Your local backup could be an external SSD or a NAS on your home network. Your offsite copy could be a cloud destination through Duplicati or a separate cloud backup service. This combination satisfies the 3-2-1 rule where your PC holds the primary copy, the external drive holds a local backup, and the cloud holds an offsite backup.
When talking about backups, smartphones are easy to overlook, but the photos and messages on your phone are often the hardest things to replace. Most people rely on Google Photos or iCloud, and that's a decent start for the offsite copy. But for a proper local backup, consider using a tool like Syncthing to sync your phone's data directly to your PC over your home network.
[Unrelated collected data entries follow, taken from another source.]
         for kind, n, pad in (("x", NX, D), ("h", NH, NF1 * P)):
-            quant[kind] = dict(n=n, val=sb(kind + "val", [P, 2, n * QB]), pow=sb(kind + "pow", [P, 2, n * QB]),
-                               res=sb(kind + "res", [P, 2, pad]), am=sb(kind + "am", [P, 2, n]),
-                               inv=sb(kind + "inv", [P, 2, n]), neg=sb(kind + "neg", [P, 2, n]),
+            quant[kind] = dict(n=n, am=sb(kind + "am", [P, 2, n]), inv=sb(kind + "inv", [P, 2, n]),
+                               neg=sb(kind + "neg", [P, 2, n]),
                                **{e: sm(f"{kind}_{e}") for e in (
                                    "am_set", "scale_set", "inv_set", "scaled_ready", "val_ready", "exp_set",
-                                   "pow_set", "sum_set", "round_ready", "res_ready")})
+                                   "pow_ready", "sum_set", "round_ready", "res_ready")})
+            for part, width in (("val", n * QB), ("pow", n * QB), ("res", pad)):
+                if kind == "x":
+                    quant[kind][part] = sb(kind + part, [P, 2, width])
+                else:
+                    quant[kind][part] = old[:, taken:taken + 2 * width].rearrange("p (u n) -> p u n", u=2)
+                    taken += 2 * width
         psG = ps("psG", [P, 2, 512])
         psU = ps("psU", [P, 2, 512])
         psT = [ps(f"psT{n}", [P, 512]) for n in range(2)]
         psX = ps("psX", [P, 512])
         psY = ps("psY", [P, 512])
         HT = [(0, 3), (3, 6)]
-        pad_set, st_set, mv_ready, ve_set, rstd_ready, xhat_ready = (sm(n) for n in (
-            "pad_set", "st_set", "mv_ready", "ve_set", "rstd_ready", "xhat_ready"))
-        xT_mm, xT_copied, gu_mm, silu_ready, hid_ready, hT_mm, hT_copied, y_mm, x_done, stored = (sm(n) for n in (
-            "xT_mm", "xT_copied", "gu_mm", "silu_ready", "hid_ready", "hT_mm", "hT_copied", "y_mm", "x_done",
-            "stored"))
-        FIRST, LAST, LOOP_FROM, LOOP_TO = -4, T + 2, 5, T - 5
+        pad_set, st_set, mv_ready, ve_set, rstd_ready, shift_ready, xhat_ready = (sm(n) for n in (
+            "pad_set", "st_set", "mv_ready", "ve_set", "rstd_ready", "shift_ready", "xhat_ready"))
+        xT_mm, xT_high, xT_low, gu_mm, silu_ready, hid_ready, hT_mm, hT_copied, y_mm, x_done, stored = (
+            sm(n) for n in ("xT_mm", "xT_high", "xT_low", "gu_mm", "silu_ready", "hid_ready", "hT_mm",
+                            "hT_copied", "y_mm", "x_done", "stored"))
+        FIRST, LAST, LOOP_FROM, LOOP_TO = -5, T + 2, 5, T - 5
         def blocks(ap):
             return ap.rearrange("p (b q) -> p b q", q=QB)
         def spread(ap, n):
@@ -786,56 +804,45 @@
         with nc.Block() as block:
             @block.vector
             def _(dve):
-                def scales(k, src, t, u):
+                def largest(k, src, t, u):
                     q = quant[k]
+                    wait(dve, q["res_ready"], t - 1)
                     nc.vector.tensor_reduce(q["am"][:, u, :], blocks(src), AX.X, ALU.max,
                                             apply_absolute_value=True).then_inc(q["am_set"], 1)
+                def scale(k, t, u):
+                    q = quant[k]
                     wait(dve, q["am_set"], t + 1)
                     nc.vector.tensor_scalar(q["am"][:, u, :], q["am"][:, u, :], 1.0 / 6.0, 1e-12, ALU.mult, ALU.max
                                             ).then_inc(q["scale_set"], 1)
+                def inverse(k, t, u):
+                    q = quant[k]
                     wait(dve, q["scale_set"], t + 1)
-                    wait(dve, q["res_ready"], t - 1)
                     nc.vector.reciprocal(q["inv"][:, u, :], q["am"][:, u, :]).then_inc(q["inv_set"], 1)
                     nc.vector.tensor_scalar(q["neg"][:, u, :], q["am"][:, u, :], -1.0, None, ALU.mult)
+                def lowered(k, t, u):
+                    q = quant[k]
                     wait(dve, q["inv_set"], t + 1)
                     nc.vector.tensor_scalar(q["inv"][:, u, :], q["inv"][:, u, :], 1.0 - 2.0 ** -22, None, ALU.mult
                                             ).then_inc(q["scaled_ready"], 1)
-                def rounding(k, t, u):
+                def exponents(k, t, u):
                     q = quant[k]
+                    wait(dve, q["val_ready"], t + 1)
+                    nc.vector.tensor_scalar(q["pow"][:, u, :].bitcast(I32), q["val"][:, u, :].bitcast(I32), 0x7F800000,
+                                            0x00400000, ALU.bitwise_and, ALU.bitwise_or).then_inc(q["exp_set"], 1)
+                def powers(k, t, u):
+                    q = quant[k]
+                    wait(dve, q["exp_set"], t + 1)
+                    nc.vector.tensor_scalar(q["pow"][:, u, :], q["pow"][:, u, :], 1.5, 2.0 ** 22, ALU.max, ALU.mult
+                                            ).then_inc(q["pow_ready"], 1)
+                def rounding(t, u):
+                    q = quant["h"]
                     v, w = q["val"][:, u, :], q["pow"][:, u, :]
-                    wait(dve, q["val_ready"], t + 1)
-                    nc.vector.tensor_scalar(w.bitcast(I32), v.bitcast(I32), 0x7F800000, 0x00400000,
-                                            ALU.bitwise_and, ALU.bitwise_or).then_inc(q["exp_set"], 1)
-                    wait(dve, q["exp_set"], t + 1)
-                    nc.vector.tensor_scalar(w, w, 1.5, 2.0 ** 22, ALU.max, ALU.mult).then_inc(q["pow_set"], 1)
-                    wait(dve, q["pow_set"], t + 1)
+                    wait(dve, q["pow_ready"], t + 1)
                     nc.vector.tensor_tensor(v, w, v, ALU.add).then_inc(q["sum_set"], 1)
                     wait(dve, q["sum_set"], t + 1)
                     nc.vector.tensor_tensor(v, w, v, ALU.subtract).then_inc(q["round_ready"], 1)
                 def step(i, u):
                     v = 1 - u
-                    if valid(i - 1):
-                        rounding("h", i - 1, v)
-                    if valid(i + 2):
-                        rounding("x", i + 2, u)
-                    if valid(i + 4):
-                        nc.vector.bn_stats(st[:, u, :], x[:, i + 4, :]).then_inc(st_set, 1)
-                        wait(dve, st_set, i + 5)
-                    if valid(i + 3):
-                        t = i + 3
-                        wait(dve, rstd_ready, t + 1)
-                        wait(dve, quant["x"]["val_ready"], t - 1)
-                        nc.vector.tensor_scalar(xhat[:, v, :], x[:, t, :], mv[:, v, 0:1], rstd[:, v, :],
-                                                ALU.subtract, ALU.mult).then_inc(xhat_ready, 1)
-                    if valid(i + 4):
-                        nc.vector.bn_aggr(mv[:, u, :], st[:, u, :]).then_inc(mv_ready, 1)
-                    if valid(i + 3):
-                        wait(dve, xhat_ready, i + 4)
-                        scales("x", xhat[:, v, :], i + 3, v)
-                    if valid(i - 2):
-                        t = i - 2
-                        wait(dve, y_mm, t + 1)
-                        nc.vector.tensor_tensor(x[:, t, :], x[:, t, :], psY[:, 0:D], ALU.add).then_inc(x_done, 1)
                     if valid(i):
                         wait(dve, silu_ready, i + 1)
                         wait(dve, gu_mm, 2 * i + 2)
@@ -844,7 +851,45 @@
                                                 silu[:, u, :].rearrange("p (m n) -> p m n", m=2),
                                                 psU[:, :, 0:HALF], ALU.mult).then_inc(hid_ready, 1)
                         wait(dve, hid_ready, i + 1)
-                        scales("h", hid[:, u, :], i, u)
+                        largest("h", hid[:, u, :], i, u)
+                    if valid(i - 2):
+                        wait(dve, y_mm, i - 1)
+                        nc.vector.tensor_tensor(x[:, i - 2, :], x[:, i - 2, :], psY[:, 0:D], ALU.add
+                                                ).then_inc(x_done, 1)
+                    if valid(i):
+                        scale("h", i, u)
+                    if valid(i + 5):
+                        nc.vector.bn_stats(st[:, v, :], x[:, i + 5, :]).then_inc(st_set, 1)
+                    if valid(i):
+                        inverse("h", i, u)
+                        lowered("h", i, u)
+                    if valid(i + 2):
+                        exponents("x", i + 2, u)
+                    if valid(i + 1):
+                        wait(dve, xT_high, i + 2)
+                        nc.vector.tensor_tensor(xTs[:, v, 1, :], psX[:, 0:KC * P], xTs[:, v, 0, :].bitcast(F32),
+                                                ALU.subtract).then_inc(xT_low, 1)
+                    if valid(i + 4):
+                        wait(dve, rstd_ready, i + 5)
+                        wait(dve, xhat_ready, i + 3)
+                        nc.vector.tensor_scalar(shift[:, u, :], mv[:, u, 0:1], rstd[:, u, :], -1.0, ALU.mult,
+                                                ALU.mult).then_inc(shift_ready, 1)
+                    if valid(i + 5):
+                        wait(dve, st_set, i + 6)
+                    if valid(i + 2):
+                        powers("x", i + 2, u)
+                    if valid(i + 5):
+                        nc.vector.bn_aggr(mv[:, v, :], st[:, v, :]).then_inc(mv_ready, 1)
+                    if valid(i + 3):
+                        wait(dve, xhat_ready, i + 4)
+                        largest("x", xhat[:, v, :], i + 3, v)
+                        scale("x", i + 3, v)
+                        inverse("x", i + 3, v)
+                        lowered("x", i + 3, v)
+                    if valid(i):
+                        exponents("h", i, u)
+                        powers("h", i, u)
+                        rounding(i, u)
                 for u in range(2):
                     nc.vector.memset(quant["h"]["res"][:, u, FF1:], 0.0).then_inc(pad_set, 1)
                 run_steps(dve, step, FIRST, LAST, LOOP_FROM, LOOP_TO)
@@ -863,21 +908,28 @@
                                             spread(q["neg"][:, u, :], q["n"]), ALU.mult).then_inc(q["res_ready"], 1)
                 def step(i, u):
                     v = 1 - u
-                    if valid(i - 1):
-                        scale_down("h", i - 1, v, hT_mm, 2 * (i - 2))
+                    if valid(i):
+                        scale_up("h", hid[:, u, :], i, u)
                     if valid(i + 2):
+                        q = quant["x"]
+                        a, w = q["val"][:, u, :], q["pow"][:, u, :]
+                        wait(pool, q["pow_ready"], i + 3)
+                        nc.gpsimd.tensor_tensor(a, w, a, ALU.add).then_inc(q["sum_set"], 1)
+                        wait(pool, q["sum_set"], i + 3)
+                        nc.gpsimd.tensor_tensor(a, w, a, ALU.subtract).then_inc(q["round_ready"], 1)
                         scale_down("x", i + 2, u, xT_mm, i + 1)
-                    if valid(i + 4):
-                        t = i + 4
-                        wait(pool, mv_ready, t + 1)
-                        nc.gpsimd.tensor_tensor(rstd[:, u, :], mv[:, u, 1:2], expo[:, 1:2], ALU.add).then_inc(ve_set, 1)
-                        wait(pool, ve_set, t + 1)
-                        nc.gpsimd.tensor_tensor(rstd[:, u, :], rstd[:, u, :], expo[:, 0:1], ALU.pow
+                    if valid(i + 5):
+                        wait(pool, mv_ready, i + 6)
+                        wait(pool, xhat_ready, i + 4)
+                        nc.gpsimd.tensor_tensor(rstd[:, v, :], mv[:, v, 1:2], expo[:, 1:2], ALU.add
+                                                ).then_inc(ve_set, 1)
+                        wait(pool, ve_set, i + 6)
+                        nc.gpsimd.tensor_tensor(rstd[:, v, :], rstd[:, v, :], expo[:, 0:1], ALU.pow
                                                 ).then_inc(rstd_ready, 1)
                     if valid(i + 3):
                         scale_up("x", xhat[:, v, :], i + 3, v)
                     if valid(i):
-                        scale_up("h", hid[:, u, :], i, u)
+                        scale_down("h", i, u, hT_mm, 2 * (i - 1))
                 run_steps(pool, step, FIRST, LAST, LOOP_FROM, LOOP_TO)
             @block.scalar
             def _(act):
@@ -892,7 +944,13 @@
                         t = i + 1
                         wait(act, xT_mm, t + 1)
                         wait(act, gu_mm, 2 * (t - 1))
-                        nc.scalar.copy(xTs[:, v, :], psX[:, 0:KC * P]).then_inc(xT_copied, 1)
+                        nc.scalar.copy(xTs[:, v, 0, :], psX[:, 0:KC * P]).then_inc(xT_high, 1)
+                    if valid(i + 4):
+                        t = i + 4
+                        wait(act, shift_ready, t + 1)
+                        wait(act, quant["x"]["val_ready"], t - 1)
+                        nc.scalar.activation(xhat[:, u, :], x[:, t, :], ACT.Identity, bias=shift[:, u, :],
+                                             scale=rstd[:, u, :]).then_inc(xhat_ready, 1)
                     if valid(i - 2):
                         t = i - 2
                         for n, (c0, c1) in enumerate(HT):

Once those files land on your computer, they get picked up by your existing backup system and protected alongside everything else. That way, your phone data isn't living in the cloud alone.
Restoring is as important as backing up
Your backups are only as good as your last successful restore. It's tempting to set up a backup system and forget about it, but backup files can get corrupted, drives can fail silently, and scheduled jobs can stop running without warning. Every few months, pick a random file or folder from your backup and try to restore it. Open the files, make sure they're intact, and confirm your backup tool can find and retrieve them without errors.
Follow the 3-2-1 rule, automate your backups, but also verify that the safety net you've built can hold weight when you need it. A backup you've never tested is a false safety net that you should never rely on.